PROBLEM DESCRIPTION →
From the line containing "2. DMA hunk." down to the line containing "The moved writers" in the records below, reproduce every line exactly, ends included, and omit all others.

Extracted records
------------------------------------------------
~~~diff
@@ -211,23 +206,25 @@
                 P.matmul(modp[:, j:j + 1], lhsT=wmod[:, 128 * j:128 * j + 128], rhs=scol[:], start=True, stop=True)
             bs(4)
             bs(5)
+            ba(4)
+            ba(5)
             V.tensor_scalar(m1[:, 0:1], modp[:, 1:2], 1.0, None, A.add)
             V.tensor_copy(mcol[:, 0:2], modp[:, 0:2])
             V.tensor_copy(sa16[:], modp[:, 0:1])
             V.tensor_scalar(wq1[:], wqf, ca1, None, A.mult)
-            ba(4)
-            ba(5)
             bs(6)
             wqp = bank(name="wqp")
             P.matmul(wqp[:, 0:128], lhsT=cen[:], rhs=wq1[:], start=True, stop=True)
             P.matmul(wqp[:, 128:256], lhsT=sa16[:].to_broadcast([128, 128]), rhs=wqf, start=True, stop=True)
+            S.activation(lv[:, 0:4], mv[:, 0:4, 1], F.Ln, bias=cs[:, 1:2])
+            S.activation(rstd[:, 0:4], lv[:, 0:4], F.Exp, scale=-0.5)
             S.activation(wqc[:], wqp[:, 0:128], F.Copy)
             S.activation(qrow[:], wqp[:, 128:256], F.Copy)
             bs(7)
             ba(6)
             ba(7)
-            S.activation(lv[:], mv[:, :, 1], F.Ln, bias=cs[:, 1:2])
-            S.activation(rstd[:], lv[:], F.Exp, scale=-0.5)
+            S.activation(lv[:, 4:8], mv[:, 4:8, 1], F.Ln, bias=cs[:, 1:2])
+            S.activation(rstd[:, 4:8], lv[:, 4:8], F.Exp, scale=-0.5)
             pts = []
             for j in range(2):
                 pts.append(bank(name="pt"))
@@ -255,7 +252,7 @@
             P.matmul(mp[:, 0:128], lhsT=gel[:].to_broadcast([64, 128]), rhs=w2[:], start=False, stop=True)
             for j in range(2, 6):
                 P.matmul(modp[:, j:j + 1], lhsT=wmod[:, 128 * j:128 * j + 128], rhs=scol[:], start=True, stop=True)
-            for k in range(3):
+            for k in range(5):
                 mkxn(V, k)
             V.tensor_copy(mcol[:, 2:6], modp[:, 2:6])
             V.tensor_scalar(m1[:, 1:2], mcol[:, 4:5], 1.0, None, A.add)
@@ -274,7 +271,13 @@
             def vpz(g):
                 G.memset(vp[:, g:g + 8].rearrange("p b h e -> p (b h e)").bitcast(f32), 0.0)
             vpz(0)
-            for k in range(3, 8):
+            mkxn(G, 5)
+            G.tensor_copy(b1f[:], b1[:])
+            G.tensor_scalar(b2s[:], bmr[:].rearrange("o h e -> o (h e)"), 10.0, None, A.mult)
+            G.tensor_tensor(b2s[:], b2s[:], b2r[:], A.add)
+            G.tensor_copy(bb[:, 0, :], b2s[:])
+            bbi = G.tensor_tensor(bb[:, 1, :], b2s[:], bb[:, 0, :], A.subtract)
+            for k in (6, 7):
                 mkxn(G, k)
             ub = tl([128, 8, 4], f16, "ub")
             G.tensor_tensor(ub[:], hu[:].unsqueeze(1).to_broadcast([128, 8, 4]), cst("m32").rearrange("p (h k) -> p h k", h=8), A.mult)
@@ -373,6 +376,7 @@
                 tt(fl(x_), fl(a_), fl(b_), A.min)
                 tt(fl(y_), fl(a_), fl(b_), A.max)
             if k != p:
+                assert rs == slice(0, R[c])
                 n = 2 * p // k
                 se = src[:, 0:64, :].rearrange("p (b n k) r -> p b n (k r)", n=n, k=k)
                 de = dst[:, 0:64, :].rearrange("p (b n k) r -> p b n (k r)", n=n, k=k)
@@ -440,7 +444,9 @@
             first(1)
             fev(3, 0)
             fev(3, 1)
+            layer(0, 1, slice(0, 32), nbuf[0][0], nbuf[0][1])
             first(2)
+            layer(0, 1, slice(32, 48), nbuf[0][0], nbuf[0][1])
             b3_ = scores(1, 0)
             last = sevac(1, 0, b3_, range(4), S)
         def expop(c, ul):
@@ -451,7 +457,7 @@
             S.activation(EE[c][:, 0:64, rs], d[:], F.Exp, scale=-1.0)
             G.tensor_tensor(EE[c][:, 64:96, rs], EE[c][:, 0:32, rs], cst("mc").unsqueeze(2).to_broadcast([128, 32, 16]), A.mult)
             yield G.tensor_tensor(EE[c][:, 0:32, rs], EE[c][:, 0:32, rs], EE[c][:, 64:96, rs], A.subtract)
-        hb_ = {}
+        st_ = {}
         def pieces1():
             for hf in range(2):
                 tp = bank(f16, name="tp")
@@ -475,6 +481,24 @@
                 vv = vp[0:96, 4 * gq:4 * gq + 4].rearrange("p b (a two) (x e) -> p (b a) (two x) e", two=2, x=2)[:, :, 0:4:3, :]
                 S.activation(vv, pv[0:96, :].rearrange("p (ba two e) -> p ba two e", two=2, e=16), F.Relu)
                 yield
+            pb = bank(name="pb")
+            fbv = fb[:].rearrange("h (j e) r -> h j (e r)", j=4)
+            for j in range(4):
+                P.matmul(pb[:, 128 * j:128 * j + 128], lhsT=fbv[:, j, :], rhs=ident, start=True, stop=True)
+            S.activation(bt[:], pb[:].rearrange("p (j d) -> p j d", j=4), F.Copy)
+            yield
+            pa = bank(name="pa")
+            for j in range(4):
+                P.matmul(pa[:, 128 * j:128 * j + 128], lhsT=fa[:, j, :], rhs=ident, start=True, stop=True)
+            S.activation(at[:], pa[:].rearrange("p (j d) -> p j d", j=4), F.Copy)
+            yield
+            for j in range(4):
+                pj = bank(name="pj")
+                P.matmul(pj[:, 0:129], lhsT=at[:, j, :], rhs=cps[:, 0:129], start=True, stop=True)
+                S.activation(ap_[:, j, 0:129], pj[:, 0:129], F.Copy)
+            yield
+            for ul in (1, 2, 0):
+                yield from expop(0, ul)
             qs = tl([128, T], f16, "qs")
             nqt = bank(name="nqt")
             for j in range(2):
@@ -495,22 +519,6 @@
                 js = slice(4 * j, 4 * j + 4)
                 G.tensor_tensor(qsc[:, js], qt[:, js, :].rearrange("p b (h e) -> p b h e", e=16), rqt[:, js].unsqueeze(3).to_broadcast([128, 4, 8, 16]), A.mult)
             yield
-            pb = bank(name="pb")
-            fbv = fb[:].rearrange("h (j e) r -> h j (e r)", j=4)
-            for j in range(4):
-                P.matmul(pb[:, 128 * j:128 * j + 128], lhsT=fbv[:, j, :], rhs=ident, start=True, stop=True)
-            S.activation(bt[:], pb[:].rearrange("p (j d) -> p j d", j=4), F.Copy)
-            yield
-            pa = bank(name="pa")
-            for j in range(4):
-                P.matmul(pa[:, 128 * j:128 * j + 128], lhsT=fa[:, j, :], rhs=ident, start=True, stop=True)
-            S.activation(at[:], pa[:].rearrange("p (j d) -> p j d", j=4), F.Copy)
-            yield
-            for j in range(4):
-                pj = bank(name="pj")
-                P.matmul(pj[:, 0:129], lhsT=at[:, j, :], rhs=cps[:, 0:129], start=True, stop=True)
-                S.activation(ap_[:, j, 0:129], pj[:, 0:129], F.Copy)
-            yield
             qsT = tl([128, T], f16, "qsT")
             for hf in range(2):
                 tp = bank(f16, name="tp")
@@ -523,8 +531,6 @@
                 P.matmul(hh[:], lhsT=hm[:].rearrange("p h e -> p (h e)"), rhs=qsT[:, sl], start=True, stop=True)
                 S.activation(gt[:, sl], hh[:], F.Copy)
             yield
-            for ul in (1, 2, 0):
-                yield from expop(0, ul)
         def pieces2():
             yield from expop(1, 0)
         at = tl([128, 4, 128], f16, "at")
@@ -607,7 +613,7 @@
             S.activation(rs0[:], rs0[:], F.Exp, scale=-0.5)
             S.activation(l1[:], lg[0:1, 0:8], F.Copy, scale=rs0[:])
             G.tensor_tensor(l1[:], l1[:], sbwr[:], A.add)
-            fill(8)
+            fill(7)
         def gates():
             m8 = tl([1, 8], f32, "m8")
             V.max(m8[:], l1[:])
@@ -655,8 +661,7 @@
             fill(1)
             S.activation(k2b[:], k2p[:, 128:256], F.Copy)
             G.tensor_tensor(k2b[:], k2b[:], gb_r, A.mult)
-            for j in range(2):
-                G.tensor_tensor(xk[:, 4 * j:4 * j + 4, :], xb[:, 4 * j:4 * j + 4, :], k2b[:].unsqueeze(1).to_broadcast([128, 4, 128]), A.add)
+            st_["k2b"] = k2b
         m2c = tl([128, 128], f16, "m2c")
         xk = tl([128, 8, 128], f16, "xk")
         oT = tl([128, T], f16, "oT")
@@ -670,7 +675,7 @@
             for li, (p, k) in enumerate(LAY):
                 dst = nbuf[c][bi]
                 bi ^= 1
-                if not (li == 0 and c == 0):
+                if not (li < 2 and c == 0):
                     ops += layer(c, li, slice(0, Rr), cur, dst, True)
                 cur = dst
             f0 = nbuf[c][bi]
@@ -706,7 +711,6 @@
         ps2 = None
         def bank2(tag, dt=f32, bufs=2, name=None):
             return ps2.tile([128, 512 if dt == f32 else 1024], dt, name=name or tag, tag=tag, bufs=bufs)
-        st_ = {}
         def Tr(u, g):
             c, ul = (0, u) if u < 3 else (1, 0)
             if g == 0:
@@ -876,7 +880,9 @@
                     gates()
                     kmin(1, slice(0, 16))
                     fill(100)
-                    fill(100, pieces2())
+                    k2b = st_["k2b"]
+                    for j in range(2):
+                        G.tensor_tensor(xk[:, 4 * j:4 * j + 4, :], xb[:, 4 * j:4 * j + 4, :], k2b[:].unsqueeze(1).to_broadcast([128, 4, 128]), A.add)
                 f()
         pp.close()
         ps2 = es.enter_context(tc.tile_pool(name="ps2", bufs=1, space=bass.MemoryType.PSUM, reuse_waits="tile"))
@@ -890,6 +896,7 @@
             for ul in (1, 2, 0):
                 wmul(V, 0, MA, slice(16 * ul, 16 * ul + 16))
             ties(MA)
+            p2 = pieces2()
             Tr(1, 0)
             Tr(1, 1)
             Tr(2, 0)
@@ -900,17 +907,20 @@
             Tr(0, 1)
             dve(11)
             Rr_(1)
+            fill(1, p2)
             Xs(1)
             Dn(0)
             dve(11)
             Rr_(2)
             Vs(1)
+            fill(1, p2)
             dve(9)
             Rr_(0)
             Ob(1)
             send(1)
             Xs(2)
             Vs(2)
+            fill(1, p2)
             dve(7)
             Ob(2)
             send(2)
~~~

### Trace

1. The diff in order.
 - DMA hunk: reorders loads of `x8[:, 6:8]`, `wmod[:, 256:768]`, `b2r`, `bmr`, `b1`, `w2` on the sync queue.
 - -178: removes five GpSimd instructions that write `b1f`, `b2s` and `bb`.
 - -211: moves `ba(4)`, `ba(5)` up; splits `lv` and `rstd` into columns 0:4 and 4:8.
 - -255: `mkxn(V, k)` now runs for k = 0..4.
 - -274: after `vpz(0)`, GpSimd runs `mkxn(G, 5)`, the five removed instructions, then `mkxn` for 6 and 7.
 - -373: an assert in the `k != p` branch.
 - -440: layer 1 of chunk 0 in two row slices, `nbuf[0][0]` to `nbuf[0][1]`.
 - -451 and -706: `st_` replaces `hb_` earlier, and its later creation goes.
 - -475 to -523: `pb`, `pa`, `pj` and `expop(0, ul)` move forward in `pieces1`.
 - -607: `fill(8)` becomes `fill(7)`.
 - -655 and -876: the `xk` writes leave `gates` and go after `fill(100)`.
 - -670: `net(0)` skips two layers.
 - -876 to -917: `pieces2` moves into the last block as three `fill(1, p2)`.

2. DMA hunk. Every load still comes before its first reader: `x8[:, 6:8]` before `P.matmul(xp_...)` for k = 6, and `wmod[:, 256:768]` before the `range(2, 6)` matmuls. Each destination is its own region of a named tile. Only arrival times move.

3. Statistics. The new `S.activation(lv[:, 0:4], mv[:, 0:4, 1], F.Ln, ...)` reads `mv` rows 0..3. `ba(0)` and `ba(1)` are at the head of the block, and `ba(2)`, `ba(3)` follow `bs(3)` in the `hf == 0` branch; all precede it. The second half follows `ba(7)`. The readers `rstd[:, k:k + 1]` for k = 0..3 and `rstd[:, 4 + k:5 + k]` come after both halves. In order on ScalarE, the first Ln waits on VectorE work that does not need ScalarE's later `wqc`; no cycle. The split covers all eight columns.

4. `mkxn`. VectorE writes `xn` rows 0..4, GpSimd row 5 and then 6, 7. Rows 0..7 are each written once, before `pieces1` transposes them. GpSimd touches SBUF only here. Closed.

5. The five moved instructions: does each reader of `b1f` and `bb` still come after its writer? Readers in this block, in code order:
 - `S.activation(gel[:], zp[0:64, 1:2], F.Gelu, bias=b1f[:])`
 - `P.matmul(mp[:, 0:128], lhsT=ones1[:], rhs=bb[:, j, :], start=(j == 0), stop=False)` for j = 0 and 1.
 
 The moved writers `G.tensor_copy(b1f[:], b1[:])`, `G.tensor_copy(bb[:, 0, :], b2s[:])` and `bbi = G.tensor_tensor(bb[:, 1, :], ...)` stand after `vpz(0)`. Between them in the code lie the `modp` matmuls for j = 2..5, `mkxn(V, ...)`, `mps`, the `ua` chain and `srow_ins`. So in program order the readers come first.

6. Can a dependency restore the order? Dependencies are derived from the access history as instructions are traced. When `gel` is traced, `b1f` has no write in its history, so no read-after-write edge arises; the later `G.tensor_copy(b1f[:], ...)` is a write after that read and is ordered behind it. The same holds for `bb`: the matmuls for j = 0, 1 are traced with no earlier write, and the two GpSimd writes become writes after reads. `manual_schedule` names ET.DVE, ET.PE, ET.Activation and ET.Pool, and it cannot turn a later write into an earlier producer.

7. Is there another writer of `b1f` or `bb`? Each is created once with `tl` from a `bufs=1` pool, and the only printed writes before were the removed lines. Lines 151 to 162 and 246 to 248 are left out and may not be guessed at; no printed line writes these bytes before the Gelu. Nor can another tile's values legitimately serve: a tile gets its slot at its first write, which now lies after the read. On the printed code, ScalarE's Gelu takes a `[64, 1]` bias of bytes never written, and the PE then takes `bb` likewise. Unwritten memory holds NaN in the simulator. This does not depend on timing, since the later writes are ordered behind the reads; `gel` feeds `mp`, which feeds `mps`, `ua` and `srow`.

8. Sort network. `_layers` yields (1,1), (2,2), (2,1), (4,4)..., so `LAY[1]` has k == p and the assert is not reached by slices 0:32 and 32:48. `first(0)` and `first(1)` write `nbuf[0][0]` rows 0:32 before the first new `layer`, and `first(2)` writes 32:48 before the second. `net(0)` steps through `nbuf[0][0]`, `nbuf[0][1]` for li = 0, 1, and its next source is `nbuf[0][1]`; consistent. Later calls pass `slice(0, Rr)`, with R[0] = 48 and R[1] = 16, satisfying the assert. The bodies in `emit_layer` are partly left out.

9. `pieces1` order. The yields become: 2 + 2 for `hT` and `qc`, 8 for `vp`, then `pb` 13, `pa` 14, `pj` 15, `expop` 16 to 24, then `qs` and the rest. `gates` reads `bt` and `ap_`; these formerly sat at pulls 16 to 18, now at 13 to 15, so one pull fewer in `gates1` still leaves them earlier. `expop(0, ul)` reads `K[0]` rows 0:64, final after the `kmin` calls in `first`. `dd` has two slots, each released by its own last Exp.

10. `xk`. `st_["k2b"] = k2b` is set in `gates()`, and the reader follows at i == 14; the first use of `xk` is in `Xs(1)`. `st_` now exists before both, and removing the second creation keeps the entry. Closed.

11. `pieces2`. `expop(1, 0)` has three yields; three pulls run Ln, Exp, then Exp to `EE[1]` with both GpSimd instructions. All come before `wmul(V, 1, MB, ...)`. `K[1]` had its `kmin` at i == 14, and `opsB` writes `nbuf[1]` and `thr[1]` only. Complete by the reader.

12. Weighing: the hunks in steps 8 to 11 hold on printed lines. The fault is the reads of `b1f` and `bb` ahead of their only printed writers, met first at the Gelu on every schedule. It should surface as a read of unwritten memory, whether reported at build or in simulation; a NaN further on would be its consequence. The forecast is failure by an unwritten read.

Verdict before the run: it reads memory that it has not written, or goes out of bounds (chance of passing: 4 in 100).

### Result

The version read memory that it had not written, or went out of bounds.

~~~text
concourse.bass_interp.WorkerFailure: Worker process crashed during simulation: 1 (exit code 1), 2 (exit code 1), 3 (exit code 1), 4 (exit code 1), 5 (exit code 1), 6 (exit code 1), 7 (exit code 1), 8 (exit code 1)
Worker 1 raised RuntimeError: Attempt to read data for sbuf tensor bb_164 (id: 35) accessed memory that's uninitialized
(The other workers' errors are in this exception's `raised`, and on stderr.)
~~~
------------------------------------------------
YOUR SOLUTION →
2. DMA hunk. Every load still comes before its first reader: `x8[:, 6:8]` before `P.matmul(xp_...)` for k = 6, and `wmod[:, 256:768]` before the `range(2, 6)` matmuls. Each destination is its own region of a named tile. Only arrival times move.

3. Statistics. The new `S.activation(lv[:, 0:4], mv[:, 0:4, 1], F.Ln, ...)` reads `mv` rows 0..3. `ba(0)` and `ba(1)` are at the head of the block, and `ba(2)`, `ba(3)` follow `bs(3)` in the `hf == 0` branch; all precede it. The second half follows `ba(7)`. The readers `rstd[:, k:k + 1]` for k = 0..3 and `rstd[:, 4 + k:5 + k]` come after both halves. In order on ScalarE, the first Ln waits on VectorE work that does not need ScalarE's later `wqc`; no cycle. The split covers all eight columns.

4. `mkxn`. VectorE writes `xn` rows 0..4, GpSimd row 5 and then 6, 7. Rows 0..7 are each written once, before `pieces1` transposes them. GpSimd touches SBUF only here. Closed.

5. The five moved instructions: does each reader of `b1f` and `bb` still come after its writer? Readers in this block, in code order:
 - `S.activation(gel[:], zp[0:64, 1:2], F.Gelu, bias=b1f[:])`
 - `P.matmul(mp[:, 0:128], lhsT=ones1[:], rhs=bb[:, j, :], start=(j == 0), stop=False)` for j = 0 and 1.
 
 The moved writers `G.tensor_copy(b1f[:], b1[:])`, `G.tensor_copy(bb[:, 0, :], b2s[:])` and `bbi = G.tensor_tensor(bb[:, 1, :], ...)` stand after `vpz(0)`. Between them in the code lie the `modp` matmuls for j = 2..5, `mkxn(V, ...)`, `mps`, the `ua` chain and `srow_ins`. So in program order the readers come first.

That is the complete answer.